§ Description of the task
Every line below between the line holding "- the part ahead" and the line holding "The forecast was", inclusive, should be repeated exactly, and all other lines omitted.

§ Dataset entries
---+---

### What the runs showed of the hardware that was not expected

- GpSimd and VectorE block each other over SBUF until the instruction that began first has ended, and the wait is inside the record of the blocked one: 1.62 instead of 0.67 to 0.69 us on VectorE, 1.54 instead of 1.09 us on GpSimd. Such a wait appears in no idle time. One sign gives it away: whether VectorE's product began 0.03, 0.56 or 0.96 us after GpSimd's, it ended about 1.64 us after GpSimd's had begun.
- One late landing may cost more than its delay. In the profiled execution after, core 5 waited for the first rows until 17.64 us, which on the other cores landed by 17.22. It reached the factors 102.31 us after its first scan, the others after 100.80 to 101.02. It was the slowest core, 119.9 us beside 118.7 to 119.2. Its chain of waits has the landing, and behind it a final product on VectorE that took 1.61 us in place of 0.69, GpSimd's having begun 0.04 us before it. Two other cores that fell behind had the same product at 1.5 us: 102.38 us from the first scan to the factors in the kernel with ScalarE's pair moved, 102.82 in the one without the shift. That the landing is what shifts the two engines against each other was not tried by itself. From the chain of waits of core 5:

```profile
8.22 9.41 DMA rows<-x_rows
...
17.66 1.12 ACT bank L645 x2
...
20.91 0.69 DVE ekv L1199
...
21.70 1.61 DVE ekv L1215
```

---+---

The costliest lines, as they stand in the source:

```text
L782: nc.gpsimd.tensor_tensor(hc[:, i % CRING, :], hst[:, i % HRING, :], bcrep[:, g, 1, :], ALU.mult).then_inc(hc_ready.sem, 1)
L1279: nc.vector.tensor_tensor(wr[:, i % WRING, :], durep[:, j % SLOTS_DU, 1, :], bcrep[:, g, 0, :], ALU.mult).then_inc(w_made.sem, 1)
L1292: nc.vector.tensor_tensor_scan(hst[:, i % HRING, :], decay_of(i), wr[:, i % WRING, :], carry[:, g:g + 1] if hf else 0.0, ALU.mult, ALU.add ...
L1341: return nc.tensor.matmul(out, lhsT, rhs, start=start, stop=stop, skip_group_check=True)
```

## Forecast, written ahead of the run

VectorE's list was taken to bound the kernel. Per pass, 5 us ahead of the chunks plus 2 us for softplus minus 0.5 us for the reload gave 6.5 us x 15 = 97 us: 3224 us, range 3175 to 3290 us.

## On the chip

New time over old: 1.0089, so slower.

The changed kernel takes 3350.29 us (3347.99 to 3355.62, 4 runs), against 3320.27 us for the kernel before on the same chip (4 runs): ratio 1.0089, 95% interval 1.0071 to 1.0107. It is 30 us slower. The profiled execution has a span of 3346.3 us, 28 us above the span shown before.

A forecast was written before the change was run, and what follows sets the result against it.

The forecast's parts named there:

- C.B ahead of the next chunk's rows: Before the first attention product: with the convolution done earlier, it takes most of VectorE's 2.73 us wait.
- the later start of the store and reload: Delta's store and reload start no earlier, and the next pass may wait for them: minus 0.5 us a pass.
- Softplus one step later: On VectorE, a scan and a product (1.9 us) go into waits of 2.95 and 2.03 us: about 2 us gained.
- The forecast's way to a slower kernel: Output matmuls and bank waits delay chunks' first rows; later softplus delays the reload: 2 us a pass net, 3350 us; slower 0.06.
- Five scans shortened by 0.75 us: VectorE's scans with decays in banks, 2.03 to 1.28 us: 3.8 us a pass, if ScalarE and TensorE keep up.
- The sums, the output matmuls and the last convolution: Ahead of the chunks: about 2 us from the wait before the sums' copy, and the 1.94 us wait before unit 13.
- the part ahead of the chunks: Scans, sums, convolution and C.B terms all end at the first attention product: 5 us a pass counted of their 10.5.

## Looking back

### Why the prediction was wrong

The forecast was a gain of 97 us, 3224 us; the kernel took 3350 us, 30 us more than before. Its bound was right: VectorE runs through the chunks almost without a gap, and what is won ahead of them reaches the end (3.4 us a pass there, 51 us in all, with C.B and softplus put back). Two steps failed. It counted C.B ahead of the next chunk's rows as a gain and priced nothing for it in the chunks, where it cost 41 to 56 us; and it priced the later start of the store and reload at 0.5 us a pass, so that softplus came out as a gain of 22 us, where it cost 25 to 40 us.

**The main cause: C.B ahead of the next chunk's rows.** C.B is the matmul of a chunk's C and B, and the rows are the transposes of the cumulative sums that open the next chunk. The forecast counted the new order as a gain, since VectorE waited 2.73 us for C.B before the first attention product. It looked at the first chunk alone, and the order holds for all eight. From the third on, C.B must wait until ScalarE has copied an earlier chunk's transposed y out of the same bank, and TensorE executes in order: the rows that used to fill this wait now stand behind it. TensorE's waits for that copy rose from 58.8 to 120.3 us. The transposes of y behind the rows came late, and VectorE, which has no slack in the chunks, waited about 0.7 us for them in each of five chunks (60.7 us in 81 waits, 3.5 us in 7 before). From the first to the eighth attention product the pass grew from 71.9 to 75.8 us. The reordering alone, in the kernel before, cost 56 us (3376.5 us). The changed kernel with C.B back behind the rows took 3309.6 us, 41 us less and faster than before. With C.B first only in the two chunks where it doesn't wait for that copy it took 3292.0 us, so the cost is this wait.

---+---

§ Reply
- the part ahead of the chunks: Scans, sums, convolution and C.B terms all end at the first attention product: 5 us a pass counted of their 10.5.

## Looking back

### Why the prediction was wrong

The forecast was a gain of 97 us, 3224 us; the kernel took 3350 us, 30 us more than before. Its bound was right: VectorE runs through the chunks almost without a gap, and what is won ahead of them reaches the end (3.4 us a pass there, 51 us in all, with C.B and softplus put back). Two steps failed. It counted C.B ahead of the next chunk's rows as a gain and priced nothing for it in the chunks, where it cost 41 to 56 us; and it priced the later start of the store and reload at 0.5 us a pass, so that softplus came out as a gain of 22 us, where it cost 25 to 40 us.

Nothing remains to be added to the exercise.